What is automation and its importance?
In this article, we are going to discuss what is automation and its importance. Let us first understand what is automation?
Table of Contents
What is Automation?
Automation can be understood as a way to manage repetitive task system administrator performs to have better time management at work and focus on other high-value tasks to the organization.
Mostly automation is done with the help of shell scripting, Perl scripting or python, or any other tools or technique.
Why Automation or Importance of Automation?
Automation does not always reduce the time to perform tasks. There are several other advantages of automation’s are as follows
Better Time Management
Many things already automated at operating systems level in effort to make operating systems efficient.
Still, there is lot of scope depending upon your environment which can be automated.
For installations of OS itself was tedious job earlier which can be automated by using solutions to setup Jumpstart Servers for automated unattended installations of OS and post- install deployments according to environment specific installation for Solaris Deployment.
And similar implementations can be done for RHEL using Kick-start. Now a days many cloud providers provide such automation for faster deployments.
For instance AZURE ARM. Whole objective to save time in deployments which can be utilized in another major productive area of concern.
Avoid Mistakes
Humans are prone to mistakes so as system administrators. Performing the same tasks over and over introduce chances of making mistakes.
Most of the system administrators hate this. If things are automated with less manual intervention chances for making mistake gets the reduced result in quality delivery with perfections.
Productivity Enhancement
If things are automated it will allow all members of the team can use the automation which will result in the team’s productivity.
With the help of automation, you can reduce a complex task up to one script-like command, and then the same command or script can be used by any team member.
Automation will reduce dependency as well as it may need more senior members to perform that complex task.
By automating that process, senior administrators can put all of their expertise into creating the right process that performs the right checks, and they can take off the vacation with confidence that anyone else in the team now can perform the task efficiently.
Documentation Overhead Reduction
Automation reduces documentation workload. Often instead of automating a task, a sysadmin team will spend time documenting a process.
There is still an important place for documentation. For example, if you automate the entire process into a single automated task, you no longer need documentation because you’ve reduced it down to “run this shell script”.
Because the process is now automated, you also know the process is kept up to date; otherwise, the script may stop working.
What to automate?
Even though automation is really good but things to keep in mind that everything cannot be automated. Below are a few scenarios when we can consider automation. Following are a few different types of tasks that make good candidates for automation.
Routine tasks
Tasks that you perform frequently are good candidates for automation. The more frequent the task, the more time-savings you get from automation. A good document will be enough for the less frequent tasks.
Repetitive tasks
If a process is as a series of commands, and then copy and paste them one by one in a terminal and the task would be complete, that’s a repeatable task that may be a good candidate for automation.
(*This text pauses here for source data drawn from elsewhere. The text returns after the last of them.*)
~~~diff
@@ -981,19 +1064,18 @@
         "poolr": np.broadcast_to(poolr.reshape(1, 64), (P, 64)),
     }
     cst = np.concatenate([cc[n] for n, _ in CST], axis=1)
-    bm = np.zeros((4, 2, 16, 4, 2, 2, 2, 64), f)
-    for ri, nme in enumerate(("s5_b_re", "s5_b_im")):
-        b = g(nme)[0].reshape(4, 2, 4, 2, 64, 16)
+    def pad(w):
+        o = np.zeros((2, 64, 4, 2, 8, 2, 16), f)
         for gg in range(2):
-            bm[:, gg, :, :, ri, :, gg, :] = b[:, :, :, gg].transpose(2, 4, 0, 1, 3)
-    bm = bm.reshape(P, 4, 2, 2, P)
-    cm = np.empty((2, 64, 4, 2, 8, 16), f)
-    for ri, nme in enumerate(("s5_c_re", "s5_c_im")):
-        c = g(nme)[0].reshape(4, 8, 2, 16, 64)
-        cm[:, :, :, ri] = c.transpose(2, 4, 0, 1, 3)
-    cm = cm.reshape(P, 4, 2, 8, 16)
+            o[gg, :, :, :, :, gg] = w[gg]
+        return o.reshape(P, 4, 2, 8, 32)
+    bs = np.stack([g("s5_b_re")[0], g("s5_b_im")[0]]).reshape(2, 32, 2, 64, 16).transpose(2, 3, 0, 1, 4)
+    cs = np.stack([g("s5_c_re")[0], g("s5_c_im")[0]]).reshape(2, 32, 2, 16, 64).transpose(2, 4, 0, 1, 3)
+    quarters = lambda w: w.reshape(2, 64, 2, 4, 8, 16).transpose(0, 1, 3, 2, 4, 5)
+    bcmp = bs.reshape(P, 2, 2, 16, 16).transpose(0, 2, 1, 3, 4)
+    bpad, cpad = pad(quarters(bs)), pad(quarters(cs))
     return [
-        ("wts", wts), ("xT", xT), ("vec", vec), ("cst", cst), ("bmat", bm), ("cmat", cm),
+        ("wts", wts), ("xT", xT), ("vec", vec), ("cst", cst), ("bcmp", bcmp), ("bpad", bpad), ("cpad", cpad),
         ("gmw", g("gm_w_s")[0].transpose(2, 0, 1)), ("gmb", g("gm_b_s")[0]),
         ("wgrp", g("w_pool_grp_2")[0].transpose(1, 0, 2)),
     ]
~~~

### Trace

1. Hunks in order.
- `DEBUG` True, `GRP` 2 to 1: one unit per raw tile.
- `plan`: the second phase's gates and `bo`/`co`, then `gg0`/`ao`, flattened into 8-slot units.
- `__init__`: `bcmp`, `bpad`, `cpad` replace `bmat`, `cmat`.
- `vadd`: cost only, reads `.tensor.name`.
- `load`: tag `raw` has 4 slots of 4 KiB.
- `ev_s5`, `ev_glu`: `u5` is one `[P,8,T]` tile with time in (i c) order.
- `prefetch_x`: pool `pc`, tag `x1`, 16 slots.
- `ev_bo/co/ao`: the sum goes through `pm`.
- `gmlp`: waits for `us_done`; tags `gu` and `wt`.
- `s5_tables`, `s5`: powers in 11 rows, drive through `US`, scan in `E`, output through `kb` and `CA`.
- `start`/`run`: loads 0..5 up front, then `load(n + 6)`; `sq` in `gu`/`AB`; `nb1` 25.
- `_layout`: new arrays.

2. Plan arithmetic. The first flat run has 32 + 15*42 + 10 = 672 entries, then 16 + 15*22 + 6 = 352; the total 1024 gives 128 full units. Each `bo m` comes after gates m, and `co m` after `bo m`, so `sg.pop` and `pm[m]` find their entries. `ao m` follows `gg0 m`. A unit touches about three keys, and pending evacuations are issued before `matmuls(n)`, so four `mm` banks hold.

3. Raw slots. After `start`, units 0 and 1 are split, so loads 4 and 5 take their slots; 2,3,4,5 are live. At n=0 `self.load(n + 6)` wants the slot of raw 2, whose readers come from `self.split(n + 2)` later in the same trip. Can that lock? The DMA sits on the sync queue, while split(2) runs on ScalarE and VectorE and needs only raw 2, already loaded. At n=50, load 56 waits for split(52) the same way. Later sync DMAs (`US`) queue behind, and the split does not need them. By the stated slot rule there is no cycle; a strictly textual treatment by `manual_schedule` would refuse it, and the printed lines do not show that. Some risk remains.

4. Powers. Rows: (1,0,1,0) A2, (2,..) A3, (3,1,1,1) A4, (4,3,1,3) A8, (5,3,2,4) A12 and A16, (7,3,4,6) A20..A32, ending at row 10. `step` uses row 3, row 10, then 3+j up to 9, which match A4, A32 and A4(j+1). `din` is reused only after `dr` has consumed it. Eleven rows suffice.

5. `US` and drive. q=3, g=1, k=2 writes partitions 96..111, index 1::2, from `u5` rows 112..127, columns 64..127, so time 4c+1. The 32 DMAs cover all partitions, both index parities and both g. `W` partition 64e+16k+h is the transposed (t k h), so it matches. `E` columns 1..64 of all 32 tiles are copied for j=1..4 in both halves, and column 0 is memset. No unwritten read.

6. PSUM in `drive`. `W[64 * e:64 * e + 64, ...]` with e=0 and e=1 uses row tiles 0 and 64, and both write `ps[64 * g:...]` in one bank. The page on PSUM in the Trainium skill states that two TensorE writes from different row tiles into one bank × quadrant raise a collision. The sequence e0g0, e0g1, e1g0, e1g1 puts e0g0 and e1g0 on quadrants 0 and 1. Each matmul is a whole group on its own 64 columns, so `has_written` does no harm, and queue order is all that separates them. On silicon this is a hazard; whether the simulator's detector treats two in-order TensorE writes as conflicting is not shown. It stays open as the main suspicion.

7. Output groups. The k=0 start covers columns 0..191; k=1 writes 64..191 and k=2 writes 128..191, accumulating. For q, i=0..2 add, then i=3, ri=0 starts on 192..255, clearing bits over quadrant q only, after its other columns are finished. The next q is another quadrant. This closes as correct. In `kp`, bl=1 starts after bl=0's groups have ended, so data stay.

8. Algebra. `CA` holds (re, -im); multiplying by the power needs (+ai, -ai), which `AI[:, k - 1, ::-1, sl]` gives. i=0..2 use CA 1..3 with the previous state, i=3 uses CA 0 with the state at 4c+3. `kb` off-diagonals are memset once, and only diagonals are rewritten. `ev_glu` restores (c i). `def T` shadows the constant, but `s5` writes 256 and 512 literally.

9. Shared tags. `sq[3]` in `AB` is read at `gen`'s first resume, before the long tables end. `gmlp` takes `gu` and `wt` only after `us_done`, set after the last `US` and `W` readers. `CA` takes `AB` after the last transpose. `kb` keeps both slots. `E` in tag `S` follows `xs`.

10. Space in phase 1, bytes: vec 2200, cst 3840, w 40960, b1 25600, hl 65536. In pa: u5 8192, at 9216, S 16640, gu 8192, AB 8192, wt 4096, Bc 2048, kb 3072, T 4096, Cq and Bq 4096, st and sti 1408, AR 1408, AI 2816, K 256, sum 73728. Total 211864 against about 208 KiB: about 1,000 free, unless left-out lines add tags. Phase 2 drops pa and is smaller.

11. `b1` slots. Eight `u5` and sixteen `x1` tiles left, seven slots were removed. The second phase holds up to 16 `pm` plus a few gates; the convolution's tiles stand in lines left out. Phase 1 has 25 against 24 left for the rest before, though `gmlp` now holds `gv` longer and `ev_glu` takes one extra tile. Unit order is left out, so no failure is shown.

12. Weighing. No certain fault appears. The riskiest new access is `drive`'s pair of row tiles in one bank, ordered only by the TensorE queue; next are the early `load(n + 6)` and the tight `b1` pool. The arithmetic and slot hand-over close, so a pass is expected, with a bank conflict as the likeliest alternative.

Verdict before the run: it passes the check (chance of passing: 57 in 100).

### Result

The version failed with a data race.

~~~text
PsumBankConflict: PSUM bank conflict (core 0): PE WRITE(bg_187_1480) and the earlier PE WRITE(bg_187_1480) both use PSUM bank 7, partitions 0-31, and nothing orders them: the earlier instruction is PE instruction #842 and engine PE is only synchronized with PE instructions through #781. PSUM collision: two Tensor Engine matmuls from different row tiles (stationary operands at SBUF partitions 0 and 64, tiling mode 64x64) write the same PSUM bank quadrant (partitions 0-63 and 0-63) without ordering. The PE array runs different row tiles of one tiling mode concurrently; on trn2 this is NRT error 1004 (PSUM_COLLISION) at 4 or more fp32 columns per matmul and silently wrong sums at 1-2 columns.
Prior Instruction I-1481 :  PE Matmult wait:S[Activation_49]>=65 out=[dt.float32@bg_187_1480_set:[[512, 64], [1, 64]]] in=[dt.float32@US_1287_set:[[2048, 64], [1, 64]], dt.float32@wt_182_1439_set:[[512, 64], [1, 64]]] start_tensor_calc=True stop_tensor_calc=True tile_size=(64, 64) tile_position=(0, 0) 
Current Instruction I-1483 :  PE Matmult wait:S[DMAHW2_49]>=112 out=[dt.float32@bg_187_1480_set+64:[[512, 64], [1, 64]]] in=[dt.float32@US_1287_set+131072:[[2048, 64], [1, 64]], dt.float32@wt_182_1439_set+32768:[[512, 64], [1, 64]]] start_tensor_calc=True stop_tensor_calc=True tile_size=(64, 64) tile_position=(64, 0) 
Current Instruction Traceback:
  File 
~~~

Something you may never have to do again isn’t worth the time and effort to automate mostly used shell scripts.
Complex tasks
More complex a task, the more opportunities for mistakes if you do it manually.
If a task has multiple steps, in particular steps that require you to take the output from one step and use it as input for another, or steps that use commands with a complex string of arguments, these are all great candidates for automation.
A task that takes a longer time to complete, a better candidate for automation. OS installation and configuration is a great example of this.
For installations of OS itself was tedious job earlier and very time consuming and much manual intervention which can be automated using automated solutions.
Setting up Jumpstart Servers for automated unattended installations of OS and post-install installations according to environment-specific for Solaris Deployment and similar implementations can be done for RHEL via setting up Kickstart and using post-build scripts for any package installations according to organization requirement.
Many cloud providers also provide nowadays provide such automation for faster deployments for instance AZURE ARM. Whole objective to save time, improve quality in deployments, and raising the productivity of the team.
Another example of one of the best automation tools is Ansible open source clientless configuration management tool.
Summarizing the article what is automation and its importance, system administrators these days have lot of automation in place to do routine tasks, repetitive tasks, complex tasks and time consuming tasks as well and many tools available.
Just to keep few things in mind if you are owner of automation as you write your automation, be careful to check that your tasks succeeded, and if not, alert the sysadmin to the problem.
That means shell scripts should check for exit codes, and error logs should be forwarded somewhere that gets the administrator’s attention.
It’s too easy to automate something and forget about it, but then check back weeks later and discover it stopped working so it is always recommended to provision error and completion logging.